_Your assignment:_ Repeat only the lines from the one holding "12. Middle, i" down to the last line of the listing below, including both of those lines.

_Given information:_

════════════════════

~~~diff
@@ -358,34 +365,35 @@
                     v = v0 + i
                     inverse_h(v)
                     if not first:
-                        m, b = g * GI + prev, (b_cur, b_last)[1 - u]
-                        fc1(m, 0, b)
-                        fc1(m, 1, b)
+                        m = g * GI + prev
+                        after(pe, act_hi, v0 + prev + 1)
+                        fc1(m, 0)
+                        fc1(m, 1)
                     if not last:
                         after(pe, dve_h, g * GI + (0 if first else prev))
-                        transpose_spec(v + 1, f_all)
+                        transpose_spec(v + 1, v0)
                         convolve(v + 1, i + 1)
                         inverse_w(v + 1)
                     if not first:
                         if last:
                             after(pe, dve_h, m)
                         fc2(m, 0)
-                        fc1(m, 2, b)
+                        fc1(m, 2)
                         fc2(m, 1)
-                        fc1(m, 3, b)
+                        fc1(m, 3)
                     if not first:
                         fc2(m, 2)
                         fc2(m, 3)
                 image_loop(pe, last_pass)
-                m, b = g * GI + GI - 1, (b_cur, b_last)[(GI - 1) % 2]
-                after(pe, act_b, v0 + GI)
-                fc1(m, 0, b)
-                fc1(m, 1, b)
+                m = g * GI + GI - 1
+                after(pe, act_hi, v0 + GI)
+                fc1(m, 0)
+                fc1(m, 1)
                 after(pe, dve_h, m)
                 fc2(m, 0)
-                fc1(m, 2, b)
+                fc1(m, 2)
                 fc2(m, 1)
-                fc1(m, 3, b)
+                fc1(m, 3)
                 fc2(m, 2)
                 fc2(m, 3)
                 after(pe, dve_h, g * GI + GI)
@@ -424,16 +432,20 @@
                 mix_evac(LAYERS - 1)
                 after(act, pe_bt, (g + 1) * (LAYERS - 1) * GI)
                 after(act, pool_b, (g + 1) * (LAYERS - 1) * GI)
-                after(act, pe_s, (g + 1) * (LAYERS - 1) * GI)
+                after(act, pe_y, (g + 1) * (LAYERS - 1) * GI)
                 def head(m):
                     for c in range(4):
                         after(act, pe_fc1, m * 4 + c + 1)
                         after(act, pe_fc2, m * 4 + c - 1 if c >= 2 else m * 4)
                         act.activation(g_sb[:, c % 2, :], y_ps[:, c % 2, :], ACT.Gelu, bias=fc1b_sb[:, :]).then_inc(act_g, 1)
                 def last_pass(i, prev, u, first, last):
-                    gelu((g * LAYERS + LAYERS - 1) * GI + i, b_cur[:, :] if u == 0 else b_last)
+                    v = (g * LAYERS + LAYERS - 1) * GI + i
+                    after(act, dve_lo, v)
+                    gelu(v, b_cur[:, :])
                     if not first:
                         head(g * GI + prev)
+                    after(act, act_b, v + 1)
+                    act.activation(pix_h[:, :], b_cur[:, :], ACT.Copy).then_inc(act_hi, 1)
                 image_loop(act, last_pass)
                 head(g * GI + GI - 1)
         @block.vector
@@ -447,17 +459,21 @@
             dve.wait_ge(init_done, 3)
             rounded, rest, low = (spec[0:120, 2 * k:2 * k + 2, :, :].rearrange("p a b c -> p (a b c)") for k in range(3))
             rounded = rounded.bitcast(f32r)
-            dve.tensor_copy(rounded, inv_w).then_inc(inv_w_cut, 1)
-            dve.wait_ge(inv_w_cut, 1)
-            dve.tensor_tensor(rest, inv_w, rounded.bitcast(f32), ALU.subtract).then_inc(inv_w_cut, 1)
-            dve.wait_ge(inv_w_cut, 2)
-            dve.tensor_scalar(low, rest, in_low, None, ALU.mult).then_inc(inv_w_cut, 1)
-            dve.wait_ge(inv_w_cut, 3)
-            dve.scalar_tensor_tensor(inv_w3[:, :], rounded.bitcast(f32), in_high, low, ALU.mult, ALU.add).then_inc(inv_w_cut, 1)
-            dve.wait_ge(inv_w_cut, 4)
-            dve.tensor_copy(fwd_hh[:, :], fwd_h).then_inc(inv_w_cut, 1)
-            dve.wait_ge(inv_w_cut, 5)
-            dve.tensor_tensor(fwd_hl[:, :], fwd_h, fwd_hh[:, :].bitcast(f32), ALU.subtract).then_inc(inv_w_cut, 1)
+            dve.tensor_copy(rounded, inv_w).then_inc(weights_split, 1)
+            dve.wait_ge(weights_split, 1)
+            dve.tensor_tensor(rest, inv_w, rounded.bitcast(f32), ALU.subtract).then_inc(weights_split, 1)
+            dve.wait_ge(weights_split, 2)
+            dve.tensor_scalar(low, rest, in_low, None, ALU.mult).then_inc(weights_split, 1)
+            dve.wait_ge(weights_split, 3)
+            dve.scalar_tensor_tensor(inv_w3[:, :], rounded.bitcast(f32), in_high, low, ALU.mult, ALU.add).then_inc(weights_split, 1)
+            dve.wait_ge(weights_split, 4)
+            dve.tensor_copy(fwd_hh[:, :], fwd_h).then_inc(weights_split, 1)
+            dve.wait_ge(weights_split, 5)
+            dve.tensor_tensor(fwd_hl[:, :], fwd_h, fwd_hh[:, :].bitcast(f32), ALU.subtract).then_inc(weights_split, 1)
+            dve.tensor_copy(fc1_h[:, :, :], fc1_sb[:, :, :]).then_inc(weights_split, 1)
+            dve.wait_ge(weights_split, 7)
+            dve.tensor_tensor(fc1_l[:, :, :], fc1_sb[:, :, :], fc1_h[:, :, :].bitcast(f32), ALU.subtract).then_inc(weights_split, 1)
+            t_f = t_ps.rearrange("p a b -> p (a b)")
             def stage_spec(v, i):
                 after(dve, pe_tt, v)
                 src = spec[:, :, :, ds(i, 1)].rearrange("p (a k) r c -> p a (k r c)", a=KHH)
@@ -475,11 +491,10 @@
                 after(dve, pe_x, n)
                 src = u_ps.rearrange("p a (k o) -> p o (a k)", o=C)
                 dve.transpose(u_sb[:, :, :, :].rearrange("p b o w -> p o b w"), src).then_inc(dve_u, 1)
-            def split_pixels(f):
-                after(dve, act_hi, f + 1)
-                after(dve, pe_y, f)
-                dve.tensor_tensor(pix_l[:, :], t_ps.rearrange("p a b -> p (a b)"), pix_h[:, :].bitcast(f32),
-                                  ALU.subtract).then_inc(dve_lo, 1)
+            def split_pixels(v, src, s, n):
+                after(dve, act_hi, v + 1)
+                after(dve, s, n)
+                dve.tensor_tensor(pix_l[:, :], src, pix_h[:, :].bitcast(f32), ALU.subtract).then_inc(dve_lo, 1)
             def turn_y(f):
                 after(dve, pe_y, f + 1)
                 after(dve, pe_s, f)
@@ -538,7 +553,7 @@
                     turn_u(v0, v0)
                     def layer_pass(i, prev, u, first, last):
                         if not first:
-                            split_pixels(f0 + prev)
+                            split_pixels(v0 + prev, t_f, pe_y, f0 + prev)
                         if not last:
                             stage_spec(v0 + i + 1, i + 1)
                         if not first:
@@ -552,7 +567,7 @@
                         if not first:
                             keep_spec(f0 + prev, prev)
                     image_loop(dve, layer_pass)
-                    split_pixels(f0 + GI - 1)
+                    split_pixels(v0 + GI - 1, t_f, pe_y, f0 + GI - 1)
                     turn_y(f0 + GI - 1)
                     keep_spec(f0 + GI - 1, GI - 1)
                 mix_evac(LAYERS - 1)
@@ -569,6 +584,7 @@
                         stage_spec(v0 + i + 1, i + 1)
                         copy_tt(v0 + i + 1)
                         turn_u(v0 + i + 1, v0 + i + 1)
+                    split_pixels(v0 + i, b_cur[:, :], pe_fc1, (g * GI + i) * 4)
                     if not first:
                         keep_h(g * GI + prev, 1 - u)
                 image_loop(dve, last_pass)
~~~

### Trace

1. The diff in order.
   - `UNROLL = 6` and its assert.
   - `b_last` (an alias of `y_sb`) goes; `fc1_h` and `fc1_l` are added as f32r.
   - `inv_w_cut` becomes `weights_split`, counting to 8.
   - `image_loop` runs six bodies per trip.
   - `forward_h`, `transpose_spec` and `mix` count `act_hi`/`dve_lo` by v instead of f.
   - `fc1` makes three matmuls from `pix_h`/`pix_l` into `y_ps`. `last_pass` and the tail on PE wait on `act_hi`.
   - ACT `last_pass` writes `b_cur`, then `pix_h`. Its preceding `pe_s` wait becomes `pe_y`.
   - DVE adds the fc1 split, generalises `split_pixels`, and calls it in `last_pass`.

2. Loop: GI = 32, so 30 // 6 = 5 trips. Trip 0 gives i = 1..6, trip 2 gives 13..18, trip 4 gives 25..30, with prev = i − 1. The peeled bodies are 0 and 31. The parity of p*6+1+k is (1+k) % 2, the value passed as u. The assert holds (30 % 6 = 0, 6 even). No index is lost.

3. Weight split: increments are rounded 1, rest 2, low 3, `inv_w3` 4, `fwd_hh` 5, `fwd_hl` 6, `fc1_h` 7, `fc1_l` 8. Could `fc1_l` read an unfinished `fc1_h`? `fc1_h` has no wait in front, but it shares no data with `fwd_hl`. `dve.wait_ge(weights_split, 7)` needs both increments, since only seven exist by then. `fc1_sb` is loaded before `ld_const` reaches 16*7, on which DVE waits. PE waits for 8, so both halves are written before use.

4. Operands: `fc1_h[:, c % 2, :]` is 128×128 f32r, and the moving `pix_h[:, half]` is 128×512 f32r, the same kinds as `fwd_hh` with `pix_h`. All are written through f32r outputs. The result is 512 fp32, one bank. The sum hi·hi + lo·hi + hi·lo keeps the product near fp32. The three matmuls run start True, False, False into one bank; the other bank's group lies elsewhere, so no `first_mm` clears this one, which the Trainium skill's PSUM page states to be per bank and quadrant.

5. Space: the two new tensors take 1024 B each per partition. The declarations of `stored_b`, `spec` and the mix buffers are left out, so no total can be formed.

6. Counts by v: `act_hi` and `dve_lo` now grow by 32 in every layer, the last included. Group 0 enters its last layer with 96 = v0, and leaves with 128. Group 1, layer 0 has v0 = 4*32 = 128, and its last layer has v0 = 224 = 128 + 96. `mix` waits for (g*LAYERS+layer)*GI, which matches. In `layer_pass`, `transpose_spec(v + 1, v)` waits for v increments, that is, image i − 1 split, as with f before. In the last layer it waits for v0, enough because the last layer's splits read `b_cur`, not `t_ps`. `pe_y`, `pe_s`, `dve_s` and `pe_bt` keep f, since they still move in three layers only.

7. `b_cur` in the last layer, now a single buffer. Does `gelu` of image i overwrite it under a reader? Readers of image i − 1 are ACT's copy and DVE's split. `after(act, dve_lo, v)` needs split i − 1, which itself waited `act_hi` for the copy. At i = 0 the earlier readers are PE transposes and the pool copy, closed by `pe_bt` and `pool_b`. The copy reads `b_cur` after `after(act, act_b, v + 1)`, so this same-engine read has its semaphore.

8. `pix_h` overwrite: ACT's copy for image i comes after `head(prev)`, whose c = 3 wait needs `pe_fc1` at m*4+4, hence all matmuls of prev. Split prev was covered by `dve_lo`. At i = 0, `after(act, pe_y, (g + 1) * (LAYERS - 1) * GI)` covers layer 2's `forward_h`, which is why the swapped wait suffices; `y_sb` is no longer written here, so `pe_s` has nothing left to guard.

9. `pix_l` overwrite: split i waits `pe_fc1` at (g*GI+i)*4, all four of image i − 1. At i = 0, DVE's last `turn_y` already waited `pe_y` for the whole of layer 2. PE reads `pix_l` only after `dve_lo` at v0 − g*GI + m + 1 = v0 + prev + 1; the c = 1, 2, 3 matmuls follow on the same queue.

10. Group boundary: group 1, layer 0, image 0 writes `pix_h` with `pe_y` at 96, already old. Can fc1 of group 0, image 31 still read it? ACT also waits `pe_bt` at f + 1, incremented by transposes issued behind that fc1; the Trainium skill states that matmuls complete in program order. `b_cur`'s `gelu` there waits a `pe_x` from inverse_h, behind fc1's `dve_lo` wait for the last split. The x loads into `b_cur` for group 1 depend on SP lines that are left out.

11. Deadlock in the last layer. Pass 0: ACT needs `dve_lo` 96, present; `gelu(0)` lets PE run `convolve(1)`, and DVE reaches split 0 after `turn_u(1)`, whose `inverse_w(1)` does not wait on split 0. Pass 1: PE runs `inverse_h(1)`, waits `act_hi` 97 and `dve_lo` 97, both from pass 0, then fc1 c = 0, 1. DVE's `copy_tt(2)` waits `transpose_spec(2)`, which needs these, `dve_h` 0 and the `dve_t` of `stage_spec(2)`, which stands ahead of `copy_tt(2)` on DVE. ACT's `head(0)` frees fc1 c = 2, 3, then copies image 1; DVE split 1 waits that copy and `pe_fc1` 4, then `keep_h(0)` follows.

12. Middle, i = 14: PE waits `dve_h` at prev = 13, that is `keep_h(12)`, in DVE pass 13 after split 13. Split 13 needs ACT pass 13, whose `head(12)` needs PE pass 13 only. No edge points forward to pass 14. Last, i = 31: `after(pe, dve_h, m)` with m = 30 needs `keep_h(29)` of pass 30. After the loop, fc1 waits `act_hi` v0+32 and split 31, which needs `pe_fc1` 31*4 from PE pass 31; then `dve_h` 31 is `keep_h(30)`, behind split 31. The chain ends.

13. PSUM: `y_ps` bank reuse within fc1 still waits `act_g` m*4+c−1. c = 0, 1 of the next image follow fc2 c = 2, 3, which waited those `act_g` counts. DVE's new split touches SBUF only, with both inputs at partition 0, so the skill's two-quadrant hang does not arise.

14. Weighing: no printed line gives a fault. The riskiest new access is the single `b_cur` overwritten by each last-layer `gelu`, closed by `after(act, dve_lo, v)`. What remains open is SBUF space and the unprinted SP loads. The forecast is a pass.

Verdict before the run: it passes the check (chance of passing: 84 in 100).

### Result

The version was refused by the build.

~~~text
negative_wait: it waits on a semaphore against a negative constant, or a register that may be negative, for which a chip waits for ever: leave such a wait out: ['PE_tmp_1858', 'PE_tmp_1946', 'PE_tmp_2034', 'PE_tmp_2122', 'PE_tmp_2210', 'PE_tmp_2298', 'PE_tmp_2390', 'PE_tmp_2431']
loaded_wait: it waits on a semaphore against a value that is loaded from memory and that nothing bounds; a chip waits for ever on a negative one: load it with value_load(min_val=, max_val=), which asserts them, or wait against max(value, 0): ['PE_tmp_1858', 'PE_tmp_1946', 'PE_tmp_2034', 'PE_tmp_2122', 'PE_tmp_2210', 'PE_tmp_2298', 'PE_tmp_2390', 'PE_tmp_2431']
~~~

════════════════════

_Task result:_
12. Middle, i = 14: PE waits `dve_h` at prev = 13, that is `keep_h(12)`, in DVE pass 13 after split 13. Split 13 needs ACT pass 13, whose `head(12)` needs PE pass 13 only. No edge points forward to pass 14. Last, i = 31: `after(pe, dve_h, m)` with m = 30 needs `keep_h(29)` of pass 30. After the loop, fc1 waits `act_hi` v0+32 and split 31, which needs `pe_fc1` 31*4 from PE pass 31; then `dve_h` 31 is `keep_h(30)`, behind split 31. The chain ends.

13. PSUM: `y_ps` bank reuse within fc1 still waits `act_g` m*4+c−1. c = 0, 1 of the next image follow fc2 c = 2, 3, which waited those `act_g` counts. DVE's new split touches SBUF only, with both inputs at partition 0, so the skill's two-quadrant hang does not arise.

14. Weighing: no printed line gives a fault. The riskiest new access is the single `b_cur` overwritten by each last-layer `gelu`, closed by `after(act, dve_lo, v)`. What remains open is SBUF space and the unprinted SP loads. The forecast is a pass.

Verdict before the run: it passes the check (chance of passing: 84 in 100).

### Result

The version was refused by the build.

~~~text
negative_wait: it waits on a semaphore against a negative constant, or a register that may be negative, for which a chip waits for ever: leave such a wait out: ['PE_tmp_1858', 'PE_tmp_1946', 'PE_tmp_2034', 'PE_tmp_2122', 'PE_tmp_2210', 'PE_tmp_2298', 'PE_tmp_2390', 'PE_tmp_2431']
loaded_wait: it waits on a semaphore against a value that is loaded from memory and that nothing bounds; a chip waits for ever on a negative one: load it with value_load(min_val=, max_val=), which asserts them, or wait against max(value, 0): ['PE_tmp_1858', 'PE_tmp_1946', 'PE_tmp_2034', 'PE_tmp_2122', 'PE_tmp_2210', 'PE_tmp_2298', 'PE_tmp_2390', 'PE_tmp_2431']
~~~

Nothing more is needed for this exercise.